4.-NPI consists of a controller LSTM that executes programs by selecting actions to modify the environment or call functions.

5.-NPI is trained on execution traces showing the sequence of actions, not just input-output examples.

6.-A recursive NPI program contains function calls that invoke the same function, allowing the trace length to vary with input complexity.

7.-Grade-school addition is used as an example task, with the ADD1, LSHIFT and CARRY functions.

8.-Non-recursive addition requires a fixed-length trace proportional to input length, while recursive addition has a variable-length trace with recursive calls.

9.-Recursion enables generalization because the learned network only needs to handle the base cases and recursive calls.

10.-Recursion also enables a tractable verification set to prove generalization, since only base cases and recursive calls are needed.

11.-To learn recursive NPI programs, the same architecture is used but trained on recursive traces instead of non-recursive traces.

12.-Perfect generalization of the learned program is verified by matching its execution to an oracle on a verification set.

13.-The verification set covers all base cases and recursive function calls to achieve full coverage with a finite set.

14.-Without recursion, the verification set would need to cover all input lengths, which is intractable.

15.-Experiments are conducted on tasks like addition, bubble sort, topological sort, and quicksort.

16.-The recursive NPI programs achieve 100% accuracy on all test problems, while non-recursive versions degrade on longer inputs.

17.-The learned recursive programs are successfully verified to have provably perfect generalization using the oracle matching procedure.

18.-This paper is the first to introduce and demonstrate the benefits of recursion in neural program architectures.

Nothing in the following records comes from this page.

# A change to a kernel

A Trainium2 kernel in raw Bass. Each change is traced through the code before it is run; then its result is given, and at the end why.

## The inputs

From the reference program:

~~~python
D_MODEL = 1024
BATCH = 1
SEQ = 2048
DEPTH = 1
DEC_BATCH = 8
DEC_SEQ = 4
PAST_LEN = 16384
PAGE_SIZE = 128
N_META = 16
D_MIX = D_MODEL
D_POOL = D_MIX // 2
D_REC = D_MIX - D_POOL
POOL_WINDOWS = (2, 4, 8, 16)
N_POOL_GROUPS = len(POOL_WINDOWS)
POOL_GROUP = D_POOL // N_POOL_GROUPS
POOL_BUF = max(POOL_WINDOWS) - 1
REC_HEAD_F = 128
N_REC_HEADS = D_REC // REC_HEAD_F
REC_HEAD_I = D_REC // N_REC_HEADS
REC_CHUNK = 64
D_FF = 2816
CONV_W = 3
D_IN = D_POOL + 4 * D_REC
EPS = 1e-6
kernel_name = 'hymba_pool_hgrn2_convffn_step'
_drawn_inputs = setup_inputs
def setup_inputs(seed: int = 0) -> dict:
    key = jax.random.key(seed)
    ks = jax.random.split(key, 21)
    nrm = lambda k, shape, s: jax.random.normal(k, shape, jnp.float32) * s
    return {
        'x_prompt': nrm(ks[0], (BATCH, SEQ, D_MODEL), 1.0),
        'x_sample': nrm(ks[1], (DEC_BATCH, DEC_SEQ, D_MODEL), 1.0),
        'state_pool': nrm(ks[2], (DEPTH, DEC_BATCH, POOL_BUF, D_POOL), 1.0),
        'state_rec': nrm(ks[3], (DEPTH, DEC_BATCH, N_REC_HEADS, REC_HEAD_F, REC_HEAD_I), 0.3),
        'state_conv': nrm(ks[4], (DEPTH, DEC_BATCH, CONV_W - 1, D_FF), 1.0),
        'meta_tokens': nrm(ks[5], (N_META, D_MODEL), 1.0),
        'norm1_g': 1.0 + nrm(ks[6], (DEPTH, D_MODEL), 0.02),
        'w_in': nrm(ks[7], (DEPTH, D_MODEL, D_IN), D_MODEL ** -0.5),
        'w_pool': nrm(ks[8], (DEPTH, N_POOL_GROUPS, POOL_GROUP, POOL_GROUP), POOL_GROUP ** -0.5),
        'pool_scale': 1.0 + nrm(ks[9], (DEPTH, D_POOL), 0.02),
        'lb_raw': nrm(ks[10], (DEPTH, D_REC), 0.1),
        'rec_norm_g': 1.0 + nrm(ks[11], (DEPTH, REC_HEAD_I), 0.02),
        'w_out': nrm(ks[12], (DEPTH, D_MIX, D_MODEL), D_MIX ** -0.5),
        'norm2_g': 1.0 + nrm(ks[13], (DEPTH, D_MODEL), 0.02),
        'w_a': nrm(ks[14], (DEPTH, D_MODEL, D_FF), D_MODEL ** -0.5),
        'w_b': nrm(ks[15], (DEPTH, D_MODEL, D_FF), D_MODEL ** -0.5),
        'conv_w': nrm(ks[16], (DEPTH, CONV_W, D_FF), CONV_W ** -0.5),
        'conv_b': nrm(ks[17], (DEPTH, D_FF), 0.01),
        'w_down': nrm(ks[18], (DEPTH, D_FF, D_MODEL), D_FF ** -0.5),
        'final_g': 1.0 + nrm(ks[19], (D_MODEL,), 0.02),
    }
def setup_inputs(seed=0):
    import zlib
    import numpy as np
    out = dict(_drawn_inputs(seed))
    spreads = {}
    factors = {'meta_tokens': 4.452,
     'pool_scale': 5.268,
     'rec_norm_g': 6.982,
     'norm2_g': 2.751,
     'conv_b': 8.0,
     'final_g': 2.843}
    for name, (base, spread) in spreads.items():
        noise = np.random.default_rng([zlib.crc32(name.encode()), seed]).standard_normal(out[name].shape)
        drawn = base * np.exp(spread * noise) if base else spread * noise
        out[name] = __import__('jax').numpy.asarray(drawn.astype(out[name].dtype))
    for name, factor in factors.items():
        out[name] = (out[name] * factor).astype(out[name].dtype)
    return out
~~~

19.-Recursive neural programs can generalize better to more complex inputs compared to non-recursive programs.

20.-Recursive neural programs also enable a proof of generalization, which was not possible with non-recursive programs.

21.-The paper's results show recursion is an important concept for neural program architectures to handle more complex problems.

22.-As a first step, the paper incorporated recursion into the NPI architecture specifically.

23.-Explicit recursive execution traces were used to train the recursive NPI programs in a supervised way.

24.-Future work could extend the recursive approach to other neural architectures beyond just NPI.

25.-Less supervised training methods that don't require explicit recursive traces could be explored to learn recursive programs.

26.-Input-output examples could potentially be used to induce recursive programs instead of full execution traces.

27.-Domains beyond program synthesis, such as perception and control problems, could benefit from the recursive neural program approach.

28.-The paper demonstrated strong empirical generalization results from using recursive neural programs compared to non-recursive baselines.

29.-The paper also provided a novel verification procedure to prove the perfect generalization of recursive neural programs.

30.-Incorporating recursion is an important step forward for neural program synthesis to solve more complex and realistic problems.